::: Data records :::

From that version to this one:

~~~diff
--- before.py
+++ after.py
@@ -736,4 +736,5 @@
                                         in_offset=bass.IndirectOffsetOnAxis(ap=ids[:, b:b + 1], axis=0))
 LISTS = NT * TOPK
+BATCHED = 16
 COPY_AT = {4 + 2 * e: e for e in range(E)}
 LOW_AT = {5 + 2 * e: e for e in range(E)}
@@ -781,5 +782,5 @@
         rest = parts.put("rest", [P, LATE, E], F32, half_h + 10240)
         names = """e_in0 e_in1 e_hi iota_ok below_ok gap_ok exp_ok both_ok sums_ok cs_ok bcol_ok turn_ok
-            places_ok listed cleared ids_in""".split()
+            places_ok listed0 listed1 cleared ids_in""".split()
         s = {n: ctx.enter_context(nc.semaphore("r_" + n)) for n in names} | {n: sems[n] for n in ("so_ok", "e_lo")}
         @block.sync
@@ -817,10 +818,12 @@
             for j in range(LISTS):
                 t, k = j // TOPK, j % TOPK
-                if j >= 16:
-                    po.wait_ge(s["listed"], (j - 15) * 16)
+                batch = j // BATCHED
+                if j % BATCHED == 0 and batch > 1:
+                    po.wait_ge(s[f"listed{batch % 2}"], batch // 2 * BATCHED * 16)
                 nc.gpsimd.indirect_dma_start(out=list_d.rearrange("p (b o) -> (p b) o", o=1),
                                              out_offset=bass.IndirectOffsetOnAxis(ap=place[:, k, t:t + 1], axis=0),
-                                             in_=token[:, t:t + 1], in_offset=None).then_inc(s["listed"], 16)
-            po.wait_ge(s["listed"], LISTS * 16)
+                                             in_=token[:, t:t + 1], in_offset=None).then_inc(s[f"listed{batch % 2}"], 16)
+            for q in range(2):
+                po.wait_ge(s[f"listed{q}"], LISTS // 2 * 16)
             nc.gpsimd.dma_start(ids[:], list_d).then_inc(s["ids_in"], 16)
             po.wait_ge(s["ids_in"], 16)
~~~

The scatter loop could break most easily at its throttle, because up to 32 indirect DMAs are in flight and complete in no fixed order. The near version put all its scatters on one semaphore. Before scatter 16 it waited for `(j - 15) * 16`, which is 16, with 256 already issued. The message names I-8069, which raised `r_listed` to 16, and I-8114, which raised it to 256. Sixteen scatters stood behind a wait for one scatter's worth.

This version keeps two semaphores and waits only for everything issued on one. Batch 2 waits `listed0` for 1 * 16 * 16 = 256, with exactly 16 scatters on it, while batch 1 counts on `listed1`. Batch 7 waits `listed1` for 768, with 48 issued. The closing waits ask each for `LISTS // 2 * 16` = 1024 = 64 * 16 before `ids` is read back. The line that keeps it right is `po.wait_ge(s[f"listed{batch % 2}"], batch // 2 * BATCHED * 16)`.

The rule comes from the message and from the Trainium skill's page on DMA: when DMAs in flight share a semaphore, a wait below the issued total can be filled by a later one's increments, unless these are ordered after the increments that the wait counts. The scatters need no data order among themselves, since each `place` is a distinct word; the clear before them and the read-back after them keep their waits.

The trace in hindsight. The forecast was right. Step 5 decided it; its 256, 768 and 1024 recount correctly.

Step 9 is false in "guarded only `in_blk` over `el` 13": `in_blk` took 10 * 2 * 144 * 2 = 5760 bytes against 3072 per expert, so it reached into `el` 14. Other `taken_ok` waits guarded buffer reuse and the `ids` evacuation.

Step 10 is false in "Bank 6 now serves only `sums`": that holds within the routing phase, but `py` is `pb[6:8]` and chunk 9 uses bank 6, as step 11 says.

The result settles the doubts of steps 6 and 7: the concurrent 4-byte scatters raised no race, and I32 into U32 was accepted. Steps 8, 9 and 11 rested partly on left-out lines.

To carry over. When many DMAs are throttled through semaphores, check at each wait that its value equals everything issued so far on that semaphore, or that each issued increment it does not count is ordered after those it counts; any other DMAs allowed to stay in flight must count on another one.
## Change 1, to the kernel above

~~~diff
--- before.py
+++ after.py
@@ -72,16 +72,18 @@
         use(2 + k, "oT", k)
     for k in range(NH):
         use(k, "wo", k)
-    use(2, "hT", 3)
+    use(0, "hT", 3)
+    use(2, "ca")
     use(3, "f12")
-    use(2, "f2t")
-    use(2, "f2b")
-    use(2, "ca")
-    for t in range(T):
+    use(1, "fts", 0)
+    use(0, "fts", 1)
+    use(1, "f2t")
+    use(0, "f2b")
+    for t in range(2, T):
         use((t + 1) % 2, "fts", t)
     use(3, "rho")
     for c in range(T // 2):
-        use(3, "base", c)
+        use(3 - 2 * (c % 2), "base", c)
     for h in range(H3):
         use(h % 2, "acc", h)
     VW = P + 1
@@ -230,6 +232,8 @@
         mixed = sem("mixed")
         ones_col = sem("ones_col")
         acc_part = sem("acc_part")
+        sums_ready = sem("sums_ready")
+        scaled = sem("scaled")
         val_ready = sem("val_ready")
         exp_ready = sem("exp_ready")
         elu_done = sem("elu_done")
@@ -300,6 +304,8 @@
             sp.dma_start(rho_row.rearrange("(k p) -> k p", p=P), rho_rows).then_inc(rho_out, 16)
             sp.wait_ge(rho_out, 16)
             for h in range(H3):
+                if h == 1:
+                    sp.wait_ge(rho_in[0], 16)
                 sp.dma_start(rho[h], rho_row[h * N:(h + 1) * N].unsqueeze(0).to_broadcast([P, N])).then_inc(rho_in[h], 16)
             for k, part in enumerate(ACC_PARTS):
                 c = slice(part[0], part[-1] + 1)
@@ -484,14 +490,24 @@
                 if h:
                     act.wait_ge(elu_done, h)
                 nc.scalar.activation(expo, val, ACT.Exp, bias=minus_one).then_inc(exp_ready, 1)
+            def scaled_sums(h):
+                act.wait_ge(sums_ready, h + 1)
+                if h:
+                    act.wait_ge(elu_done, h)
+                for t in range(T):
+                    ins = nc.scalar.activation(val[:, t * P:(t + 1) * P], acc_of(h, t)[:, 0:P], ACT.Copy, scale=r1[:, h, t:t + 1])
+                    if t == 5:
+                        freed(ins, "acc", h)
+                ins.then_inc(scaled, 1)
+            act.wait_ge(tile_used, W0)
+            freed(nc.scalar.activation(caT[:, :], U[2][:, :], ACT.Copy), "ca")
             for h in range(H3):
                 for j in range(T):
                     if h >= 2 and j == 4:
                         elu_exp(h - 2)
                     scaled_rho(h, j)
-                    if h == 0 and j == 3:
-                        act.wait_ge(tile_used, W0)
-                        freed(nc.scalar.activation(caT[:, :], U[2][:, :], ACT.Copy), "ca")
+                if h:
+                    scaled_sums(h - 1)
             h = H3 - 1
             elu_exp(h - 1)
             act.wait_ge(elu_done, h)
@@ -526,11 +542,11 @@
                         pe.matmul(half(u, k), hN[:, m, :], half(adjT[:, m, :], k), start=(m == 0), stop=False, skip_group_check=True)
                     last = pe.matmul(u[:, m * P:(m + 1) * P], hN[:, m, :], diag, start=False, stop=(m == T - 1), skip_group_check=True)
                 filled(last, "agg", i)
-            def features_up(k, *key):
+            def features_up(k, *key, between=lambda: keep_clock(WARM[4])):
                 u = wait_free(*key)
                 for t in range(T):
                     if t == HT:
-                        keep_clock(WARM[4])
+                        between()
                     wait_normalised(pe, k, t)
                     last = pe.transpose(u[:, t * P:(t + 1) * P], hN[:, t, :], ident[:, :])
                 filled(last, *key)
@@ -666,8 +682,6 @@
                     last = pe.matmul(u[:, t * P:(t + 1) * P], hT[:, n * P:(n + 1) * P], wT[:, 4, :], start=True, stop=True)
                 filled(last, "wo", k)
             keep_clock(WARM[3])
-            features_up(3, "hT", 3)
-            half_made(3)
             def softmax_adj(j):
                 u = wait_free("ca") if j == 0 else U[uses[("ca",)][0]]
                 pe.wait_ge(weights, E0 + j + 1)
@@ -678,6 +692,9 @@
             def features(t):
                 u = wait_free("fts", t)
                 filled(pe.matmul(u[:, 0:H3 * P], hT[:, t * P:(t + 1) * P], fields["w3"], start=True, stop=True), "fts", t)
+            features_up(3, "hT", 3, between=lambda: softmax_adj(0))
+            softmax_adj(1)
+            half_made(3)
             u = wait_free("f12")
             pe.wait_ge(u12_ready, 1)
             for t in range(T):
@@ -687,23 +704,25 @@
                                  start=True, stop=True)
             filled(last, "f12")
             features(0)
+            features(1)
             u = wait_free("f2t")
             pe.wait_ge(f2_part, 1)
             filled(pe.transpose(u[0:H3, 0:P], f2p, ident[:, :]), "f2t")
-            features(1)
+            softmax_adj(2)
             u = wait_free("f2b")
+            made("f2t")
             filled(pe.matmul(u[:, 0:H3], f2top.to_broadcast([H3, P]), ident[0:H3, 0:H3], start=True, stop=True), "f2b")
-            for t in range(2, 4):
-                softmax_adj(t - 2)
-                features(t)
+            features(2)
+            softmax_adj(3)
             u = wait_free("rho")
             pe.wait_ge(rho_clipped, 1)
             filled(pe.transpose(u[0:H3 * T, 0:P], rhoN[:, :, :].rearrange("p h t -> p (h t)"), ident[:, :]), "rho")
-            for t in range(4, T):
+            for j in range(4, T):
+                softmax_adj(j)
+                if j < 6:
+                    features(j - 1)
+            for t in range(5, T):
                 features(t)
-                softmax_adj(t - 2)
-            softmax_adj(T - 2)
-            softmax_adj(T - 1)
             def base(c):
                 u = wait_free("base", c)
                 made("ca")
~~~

:::

> _Task requirements_: Wherever a line of the records above contains the string "filled", copy that line out.

> _Written response_:
The rule comes from the message and from the Trainium skill's page on DMA: when DMAs in flight share a semaphore, a wait below the issued total can be filled by a later one's increments, unless these are ordered after the increments that the wait counts. The scatters need no data order among themselves, since each `place` is a distinct word; the clear before them and the read-back after them keep their waits.
                 filled(last, "agg", i)
                 filled(last, *key)
                 filled(last, "wo", k)
                 filled(pe.matmul(u[:, 0:H3 * P], hT[:, t * P:(t + 1) * P], fields["w3"], start=True, stop=True), "fts", t)
             filled(last, "f12")
             filled(pe.transpose(u[0:H3, 0:P], f2p, ident[:, :]), "f2t")
             filled(pe.matmul(u[:, 0:H3], f2top.to_broadcast([H3, P]), ident[0:H3, 0:H3], start=True, stop=True), "f2b")
             filled(pe.transpose(u[0:H3 * T, 0:P], rhoN[:, :, :].rearrange("p h t -> p (h t)"), ident[:, :]), "rho")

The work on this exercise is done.